Edit: what did I miss that may change the conclusion?

  • The idea that we don’t have enough data in our environment and need much more from evolution was a cached thought. It still feel true, but I don’t have compelling reasons to trust that intuition.

  • When I’ve written as an afterthought about the huge amounts of non-linguistic information that is useful for humans’ language acquisition, I should have noticed that it is a very good objection to everything else I wrote—and would have noticed, if not for being motivated to finish writing it.

  • I vastly oversimplified the human learning mechanisms and how they come to be. We have something like reinforcement learning /​local optimization, and different sorts of implicit and explicit memory, and maybe some more complicated built-in inference mechanisms. And along our lives we learn other learning skills, both explicit and implicit. Those skills may be added on top of the inherent learning mechanisms, or may interact with them in many complicated ways that are not analogous to anything in modern ML to the best of my knowledge.
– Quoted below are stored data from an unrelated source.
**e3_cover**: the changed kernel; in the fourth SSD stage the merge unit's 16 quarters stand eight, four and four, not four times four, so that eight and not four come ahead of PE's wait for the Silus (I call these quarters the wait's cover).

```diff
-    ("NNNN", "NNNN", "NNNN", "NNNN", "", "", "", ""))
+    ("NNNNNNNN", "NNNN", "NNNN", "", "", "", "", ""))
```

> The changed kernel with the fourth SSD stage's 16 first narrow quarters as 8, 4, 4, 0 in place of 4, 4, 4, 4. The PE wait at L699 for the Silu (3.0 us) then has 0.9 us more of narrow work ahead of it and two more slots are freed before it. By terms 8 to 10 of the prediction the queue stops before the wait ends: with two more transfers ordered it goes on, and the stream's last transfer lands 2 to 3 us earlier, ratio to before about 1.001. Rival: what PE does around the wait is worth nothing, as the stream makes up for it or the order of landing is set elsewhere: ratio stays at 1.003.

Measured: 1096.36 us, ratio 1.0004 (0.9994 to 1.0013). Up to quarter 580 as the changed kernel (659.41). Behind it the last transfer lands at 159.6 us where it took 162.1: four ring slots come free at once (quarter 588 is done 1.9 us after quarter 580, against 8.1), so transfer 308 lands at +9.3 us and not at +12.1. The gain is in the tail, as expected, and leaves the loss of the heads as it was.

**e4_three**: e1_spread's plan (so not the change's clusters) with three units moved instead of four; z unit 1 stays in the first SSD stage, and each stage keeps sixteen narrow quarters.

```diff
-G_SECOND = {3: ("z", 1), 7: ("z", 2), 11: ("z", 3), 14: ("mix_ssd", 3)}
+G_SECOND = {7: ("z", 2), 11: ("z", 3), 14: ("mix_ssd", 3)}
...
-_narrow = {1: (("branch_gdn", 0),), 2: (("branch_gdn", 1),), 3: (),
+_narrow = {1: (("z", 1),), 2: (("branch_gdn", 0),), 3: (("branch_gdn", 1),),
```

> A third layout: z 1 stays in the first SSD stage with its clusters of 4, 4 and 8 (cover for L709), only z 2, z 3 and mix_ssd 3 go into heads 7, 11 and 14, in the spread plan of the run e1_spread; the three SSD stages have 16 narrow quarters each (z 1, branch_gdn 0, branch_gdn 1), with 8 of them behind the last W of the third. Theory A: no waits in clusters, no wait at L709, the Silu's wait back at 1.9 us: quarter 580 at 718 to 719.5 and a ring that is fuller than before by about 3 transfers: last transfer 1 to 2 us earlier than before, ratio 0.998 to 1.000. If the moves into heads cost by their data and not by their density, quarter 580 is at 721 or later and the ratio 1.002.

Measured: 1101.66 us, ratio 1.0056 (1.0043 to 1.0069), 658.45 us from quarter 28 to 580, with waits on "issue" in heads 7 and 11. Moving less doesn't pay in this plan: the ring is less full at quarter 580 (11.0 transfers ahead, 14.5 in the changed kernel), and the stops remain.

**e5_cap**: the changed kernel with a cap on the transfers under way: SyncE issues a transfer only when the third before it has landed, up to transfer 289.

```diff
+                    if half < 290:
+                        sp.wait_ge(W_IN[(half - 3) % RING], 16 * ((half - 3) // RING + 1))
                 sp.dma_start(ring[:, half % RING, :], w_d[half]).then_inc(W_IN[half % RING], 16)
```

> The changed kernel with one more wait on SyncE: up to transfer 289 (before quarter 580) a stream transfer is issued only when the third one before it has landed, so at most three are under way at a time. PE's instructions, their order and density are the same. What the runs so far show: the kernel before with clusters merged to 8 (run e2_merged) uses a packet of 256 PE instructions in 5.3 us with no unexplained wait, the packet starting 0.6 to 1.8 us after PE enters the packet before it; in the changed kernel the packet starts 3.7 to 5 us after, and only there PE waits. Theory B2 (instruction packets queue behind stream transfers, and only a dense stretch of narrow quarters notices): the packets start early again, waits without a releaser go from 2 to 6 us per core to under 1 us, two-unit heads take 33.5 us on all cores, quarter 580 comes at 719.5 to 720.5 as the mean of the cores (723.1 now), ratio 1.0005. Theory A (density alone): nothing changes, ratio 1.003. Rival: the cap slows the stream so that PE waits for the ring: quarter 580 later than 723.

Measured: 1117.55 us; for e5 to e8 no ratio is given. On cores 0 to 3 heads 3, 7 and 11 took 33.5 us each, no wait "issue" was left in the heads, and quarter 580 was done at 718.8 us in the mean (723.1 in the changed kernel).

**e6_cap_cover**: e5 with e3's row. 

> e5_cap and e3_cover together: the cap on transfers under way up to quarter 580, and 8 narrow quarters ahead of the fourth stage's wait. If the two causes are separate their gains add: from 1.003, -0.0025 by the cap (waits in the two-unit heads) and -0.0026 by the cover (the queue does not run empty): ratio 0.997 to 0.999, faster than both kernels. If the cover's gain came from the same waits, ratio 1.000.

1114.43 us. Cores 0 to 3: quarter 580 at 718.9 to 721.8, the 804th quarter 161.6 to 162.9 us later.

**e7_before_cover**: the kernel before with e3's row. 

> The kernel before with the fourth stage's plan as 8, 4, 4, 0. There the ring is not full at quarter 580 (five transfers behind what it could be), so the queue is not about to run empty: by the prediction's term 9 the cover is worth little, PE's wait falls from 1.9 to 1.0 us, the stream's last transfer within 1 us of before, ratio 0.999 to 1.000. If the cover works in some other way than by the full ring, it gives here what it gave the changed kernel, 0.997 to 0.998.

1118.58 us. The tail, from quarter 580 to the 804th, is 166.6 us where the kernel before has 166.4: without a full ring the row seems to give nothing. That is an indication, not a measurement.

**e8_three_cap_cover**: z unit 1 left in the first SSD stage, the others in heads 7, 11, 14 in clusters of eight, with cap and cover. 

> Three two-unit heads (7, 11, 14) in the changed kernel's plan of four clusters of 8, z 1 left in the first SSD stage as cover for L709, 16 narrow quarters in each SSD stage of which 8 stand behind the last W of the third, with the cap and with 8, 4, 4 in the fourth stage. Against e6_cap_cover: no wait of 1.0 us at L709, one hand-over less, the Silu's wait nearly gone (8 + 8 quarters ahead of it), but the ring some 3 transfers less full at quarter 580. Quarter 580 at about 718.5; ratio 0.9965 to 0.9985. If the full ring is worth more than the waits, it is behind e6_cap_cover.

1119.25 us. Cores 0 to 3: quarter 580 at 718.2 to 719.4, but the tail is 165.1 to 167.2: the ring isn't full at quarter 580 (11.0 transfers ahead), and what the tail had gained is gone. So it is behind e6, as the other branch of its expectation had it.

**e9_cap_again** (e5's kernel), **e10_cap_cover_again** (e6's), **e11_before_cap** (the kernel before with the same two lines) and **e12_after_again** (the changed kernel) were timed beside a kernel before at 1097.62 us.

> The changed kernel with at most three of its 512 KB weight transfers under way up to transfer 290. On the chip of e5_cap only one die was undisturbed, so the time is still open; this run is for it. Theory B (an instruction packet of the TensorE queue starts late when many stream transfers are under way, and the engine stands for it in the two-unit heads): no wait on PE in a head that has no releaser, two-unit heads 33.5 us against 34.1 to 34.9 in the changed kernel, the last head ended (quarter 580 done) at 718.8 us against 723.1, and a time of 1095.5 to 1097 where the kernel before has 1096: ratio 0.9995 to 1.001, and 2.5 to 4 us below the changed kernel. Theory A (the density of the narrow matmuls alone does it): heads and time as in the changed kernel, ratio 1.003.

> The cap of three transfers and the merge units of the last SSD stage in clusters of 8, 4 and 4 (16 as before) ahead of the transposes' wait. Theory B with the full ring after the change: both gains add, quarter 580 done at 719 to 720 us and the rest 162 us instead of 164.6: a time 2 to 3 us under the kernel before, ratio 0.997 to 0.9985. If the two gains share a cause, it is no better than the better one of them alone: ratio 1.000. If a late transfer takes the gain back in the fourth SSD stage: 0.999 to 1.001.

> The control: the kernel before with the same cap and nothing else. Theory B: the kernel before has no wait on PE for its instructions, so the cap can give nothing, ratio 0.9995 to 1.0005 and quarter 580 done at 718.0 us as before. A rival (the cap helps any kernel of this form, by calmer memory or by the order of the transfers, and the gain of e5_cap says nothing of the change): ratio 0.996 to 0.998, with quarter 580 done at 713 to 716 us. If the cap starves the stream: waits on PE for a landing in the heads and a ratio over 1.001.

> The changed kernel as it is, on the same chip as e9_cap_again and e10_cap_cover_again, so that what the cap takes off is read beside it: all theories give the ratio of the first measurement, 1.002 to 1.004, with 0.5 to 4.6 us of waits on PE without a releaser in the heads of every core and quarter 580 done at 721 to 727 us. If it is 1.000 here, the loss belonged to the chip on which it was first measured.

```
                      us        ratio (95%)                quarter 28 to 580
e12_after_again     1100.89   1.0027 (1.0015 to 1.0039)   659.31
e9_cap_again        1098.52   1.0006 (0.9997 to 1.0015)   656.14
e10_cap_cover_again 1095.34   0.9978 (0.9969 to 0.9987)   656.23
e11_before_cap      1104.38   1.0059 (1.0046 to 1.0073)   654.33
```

  • The strength of the evolutionary prior and the complexity of those priors are two distinct axes, that would manifest differently in both genome length and human learning abilities.

  • I update on the direction of taking less seriously the distinction between in-context vs out-of-context vs meta learning, and thinking about them as features of our solutions rather than of the problems.

  • I still think that comparing ML stuff to our only examples of general intelligence is useful, but mostly in order to understand the dissimilarity and the parameters that may vary. Finding analogies and comparing performance is less useful.


[1]And on much non-linguistic information about the world that the language intends to describe, and that ChatGPT have no access to – but this a story for another day.